Sen. Berger crusades for ‘the rule of law’ after years of undermining it for political gain

Republican Senate leader Phil Berger announced last week he’s all in for the fight against “promoting” Critical Race Theory in North Carolina public schools. Following Donald Trump’s cue, Berger declared: “I oppose it, and I will combat it with everything I have.”

So the all-white Republican House and Senate caucuses of the General Assembly – which have been repeatedly found by federal courts to have intentionally and pervasively discriminated against Black Tar Heels – will define the acceptable portrait of race to be promoted in our classrooms. That sounds shocking perhaps. But we’ve become accustomed to ambitious suppression by the “freedom” party. It’ll soon be open season on North Carolina teachers.

And Berger won’t stop there. He’ll “tweak” House Bill 324 to add five more prohibited concepts (for a total of 13). Here’s my favorite new promotional ban:

“The rule of law does not exist, but instead is a series of power relationships and struggles among racial or other groups.”

I hope the new no-anti-rule-of-law provision will be amended to add the following explanatory footnote:

“Drafted and sponsored by Sen. Phillip Berger – the most bold, persistent, and successful manipulator of the rule of law seen in North Carolina in a half-century.”

The American Bar Association and the website of the United States Courts define the “rule of law” as the principle under which all persons are held accountable to laws that are publicly promulgated, equally enforced, and adjudicated by independent judicial tribunals. Interesting. Independent courts?

And what, we might ask, is the record of Berger and his friends on an independent judiciary in North Carolina? Hold your breath.

Over the last 10 years, Republican lawmakers have required that judges’ races be made partisan. They abolished public funding for judicial electoral campaigns. They passed laws to limit and channel judicial review of the legislature’s enactments. Republican legislators manipulated the size of the N.C. Court of Appeals for partisan gains. They passed a statute to shield an incumbent Republican Supreme Court justice from being required to stand for reelection. They directly interfered with other individual Supreme Court justice races to aid Republican candidates. They canceled the judges’ 2018 primary election. They gerrymandered the districts of disfavored Wake and Mecklenburg county judges. And they menaced other disobedient judges with potential legislative retaliation.

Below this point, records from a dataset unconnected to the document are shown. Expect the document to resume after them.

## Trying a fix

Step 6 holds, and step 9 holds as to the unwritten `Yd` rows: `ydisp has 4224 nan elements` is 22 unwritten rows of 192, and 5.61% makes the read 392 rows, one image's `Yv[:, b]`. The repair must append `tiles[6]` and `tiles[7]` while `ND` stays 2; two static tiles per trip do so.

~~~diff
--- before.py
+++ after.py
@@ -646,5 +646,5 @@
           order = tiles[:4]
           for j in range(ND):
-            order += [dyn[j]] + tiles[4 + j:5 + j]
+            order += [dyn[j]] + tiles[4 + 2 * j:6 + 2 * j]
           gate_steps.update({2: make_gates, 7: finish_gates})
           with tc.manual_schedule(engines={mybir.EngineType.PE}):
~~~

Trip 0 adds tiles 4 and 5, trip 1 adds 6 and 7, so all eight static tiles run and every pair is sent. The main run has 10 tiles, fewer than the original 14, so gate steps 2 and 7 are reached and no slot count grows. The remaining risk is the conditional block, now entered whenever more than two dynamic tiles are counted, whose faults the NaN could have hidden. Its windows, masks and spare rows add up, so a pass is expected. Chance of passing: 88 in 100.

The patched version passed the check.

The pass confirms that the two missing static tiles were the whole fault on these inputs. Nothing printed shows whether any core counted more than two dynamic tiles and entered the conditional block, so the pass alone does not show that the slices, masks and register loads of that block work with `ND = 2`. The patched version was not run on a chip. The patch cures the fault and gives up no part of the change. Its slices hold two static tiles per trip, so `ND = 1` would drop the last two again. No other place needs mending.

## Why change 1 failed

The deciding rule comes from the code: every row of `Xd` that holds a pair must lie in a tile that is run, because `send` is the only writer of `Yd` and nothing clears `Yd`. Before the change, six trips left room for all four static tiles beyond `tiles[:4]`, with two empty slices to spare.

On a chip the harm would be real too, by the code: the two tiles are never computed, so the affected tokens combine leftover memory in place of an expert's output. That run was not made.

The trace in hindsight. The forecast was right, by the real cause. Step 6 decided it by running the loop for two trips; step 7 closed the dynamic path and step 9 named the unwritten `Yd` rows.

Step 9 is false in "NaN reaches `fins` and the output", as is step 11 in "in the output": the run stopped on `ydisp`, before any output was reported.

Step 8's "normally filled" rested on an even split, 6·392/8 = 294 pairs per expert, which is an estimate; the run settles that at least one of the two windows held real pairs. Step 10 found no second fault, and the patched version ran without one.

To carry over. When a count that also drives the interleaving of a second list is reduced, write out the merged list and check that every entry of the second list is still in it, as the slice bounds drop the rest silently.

There’s more. Berger and his buddies attempted to dramatically constrict the governor’s judicial appointment powers. They threatened all state judges with a proposal to change to two-year electoral terms – shortest in the nation. They moved to intimidate judges from protecting the rights of low-income criminal defendants through the waiver of oppressive fines and fees. And they intervened statutorily to put Berger’s son at the top of the ballot in a Court of Appeals contest. Former Republican state Supreme Court Justice Robert Orr described the moves to change terms and appointment procedures as part of “a continued effort to try to intimidate the judiciary.” If Berger actually believes in independent courts, it’ll come as a surprise to every lawyer in North Carolina.

So, apparently Berger thinks it’s fine, even delightful, to wage war against the rule of law through a legislative crusade, and life’s work, in the state legislature. But it should be made illegal for a North Carolina teacher to explore or “promote” what Berger is doing in her classroom. There’s no greater proof that “the rule of law” doesn’t fully exist in North Carolina, but is instead merely “a series of power relationships and struggles…among groups,” than Phil Berger’s legislative record. Maybe it’s not CRT, it’s CYA.

Contributing columnist Gene Nichol is a professor at the University of North Carolina School of Law.